Портрет М. И. Ермоловой. 1905.
Портрет Ф. И. Шаляпина. 1905.
Правда, особенно доставалось от него мужчинам, на которых он смотрел глазами более рационалистическими и более строгими. Но и среди мужчин были такие, которые пленяли его своей интеллектуальной силой, своими талантами, своей оригинальностью. Женская же красота, ее необычность, непохожесть нравились ему, как мог бы нравиться какой-нибудь экзотический цветок. Он лелеял ее на холсте, стараясь передать то, что пленило его, и частенько забывал быть злым и суровым судьей. Особенно влияло на него женское очарование, если оно соединялось с интеллектом, с какими-то высокими качествами характера, с талантом. Потому так чудесны серовские портреты артисток — монументальная Ермолова, добродушная Федотова, легчайшая Анна Павлова или женственная Карсавина. Такие портреты — это праздник среди бесконечных трудовых будней. Это «отрадное».
XVIII. В ДНИ ИСПЫТАНИЙ
Серое, сумрачное утро воскресенья 9 января 1905 года.
У окна одной из комнат квартиры художника Матэ, что находится в здании Академии художеств в Петербурге, стоят трое.

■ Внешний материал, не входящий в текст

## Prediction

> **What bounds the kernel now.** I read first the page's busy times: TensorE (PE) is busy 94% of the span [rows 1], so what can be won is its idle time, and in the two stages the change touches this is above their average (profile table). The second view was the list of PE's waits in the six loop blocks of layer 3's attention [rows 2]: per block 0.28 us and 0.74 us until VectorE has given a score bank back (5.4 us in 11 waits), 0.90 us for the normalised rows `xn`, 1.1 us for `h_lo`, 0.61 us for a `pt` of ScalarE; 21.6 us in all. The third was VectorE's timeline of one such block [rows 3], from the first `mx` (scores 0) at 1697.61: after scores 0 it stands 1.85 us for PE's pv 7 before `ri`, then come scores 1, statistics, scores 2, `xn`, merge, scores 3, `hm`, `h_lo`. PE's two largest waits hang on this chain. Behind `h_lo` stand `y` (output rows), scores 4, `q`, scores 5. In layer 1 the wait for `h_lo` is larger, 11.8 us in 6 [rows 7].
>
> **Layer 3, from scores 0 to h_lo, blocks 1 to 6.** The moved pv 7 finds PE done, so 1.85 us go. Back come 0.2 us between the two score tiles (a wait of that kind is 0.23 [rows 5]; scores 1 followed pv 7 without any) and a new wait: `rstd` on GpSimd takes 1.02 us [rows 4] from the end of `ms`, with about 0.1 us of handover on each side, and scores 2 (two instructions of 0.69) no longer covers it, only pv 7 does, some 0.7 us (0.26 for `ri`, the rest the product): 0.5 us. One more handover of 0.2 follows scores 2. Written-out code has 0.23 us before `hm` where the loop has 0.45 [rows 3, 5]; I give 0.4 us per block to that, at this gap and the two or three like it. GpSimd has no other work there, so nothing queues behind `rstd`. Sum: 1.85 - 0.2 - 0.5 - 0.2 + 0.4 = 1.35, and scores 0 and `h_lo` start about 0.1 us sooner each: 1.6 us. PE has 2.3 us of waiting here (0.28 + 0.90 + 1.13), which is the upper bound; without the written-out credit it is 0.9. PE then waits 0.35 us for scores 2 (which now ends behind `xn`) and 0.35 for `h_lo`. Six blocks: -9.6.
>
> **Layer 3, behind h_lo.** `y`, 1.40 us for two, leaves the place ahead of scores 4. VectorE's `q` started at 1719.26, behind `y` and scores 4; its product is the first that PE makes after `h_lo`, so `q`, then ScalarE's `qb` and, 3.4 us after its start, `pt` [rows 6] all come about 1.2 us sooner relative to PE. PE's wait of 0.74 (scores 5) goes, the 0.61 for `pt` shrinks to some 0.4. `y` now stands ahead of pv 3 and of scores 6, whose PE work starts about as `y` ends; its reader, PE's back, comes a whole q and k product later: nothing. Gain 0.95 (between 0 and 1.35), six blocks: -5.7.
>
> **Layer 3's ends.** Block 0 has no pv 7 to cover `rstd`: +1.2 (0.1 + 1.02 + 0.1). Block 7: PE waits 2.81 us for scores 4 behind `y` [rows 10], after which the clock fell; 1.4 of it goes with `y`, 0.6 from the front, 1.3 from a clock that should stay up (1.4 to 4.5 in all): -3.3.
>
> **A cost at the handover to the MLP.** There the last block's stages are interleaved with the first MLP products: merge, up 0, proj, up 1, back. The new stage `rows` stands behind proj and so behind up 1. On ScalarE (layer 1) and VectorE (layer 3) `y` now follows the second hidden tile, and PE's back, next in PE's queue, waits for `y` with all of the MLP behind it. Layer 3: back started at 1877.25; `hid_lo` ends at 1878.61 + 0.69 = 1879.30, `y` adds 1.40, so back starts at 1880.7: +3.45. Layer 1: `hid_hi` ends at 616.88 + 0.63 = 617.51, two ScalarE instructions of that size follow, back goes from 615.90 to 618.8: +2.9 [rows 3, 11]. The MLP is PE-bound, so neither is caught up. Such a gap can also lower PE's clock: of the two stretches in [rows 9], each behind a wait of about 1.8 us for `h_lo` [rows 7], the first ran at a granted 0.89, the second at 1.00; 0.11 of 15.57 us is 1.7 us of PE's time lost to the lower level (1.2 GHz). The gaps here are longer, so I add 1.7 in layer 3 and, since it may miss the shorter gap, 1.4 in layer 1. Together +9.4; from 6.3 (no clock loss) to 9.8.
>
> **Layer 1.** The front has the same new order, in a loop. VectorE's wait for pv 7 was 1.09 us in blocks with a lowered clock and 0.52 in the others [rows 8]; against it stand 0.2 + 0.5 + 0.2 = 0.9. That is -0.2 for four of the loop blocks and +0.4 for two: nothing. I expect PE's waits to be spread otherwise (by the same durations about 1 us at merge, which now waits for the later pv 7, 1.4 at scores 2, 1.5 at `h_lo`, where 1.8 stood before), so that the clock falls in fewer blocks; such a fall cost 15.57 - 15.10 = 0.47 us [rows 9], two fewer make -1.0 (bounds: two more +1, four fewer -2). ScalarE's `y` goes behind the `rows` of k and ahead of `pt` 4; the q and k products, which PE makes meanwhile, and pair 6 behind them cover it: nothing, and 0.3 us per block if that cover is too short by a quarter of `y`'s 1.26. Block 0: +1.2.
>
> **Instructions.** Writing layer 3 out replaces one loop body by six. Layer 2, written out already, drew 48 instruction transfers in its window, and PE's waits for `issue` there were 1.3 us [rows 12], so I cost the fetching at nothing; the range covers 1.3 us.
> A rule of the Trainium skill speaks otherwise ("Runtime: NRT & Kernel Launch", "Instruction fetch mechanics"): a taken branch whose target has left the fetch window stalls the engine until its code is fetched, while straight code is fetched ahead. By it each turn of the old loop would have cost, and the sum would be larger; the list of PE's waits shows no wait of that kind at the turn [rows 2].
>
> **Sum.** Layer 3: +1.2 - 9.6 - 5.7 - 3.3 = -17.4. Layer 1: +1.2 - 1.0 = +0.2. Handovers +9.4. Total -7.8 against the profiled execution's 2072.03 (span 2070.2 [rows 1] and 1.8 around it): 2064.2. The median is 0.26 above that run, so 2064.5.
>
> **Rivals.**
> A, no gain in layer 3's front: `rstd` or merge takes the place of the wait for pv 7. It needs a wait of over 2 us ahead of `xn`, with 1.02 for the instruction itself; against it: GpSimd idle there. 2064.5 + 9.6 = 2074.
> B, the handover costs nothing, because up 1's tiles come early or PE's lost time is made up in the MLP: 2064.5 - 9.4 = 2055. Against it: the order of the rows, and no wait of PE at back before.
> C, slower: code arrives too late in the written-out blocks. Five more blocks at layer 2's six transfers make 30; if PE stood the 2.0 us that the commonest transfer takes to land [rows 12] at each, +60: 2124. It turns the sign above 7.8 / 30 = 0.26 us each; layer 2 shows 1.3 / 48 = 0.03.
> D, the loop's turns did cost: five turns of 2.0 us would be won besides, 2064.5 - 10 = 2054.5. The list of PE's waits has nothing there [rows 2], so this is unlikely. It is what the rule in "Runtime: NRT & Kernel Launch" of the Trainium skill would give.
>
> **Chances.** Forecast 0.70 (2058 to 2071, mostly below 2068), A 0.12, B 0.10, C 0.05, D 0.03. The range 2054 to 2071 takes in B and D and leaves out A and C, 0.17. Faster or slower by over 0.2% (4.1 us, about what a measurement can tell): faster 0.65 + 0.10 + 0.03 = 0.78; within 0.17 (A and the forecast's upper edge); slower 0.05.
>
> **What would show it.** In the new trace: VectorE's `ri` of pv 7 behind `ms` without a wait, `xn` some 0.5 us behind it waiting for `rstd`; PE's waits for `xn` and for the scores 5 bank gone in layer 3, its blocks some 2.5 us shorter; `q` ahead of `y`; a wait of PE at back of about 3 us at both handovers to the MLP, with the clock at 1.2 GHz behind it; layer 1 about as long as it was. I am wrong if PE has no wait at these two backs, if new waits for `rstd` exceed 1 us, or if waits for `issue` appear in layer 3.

Они неподвижны и молчаливы. Их напряженные позы почти не меняются, они смотрят и смотрят на то, что происходит за окном в нескольких шагах от них — у Николаевского моста. Эти трое — сам хозяин: высокий, худой, моложавый Василий Васильевич Матэ, рядом с ним плотный, коренастый Серов и тут же с краю маленький, хрупкий скульптор Илья Яковлевич Гинцбург. Он судорожно держится за спинку стула.
У Серова в руках альбом и карандаш, но он только изредка проводит на бумаге какие-то отрывочные линии. Нижняя губа его закушена, глаза сурово и сумрачно глядят в окна. «Я художник, — думает он, — я обязан зарисовать это. Это обвинительный документ…» И все же руки слушаются с трудом.
— Я не могу, — едва слышно произносит Матэ, — подумайте, уже восьмой!.. Что делать? Что делать?.. — Он рад бы отвернуться, уйти, но что-то как магнит держит его здесь у окна, за которым развертывается страшная народная трагедия под названием «Кровавое воскресенье».
Художники с утра наблюдали, как толпы измученных, истощенных рабочих старались пройти на Дворцовую площадь, на поклон «к царю-батюшке». Сначала все было спокойно, манифестация шла чинно, с хоругвями, с иконами, но вот перед мостом откуда-то появились войска. Конные казаки начали налетать на мирную толпу, давить ее, разгонять, послышались выстрелы… В первые минуты все это показалось недоразумением, но скоро стало ясно — это чей-то жестокий, бесчеловечный приказ. Это же поняла и толпа. Люди пытались броситься в стороны, старались спрятаться. Но где же спрячешься на мосту? А войска гнали их назад, навстречу идущим сзади, так чтобы произошла свалка, давка, беспорядок.
Серов, бледный, расстроенный, смотрел молча. Со стороны казалось, что он владел собой, и даже его рука не отказалась служить ему, когда он попытался зарисовать некоторые моменты из того, что происходило у входа на мост. Но по его окаменевшему лицу видно было, как кипит у него внутри и как глубоко запало ему в душу то, что он видел.
К полудню мост и улицы, прилегавшие к нему, опустели. Только на истоптанном грязном снегу осталось лежать несколько тел. Проехали госпитальные дроги, лениво собрали раненых. На полицейские фуры сложили убитых. Дворники прошлись с метлами, засыпали золой и песком кровавые пятна. Казалось, все вошло в норму. И никому не приходило в голову, что кончился роковой для монархии день: расстреляно было народное доверие.
Кто-то из зашедших вечером к Матэ художников рассказал, что на Дворцовой площади было еще страшнее, что убитых надо считать сотнями, а раненым нет числа, что репрессии только еще начинаются, полицейские шныряют по рабочим кварталам. И что все это дело попа Гапона…
Серов целый день был молчалив и бродил по комнате, не находя себе места. Альбом с зарисовками, казалось, жег ему руки, и вместе с тем он боялся оставить его. Вечером он попросил не зажигать свет, дать ему посидеть в темноте. Мысли у него были самые горестные.
Невольно вспомнился последний страшный год.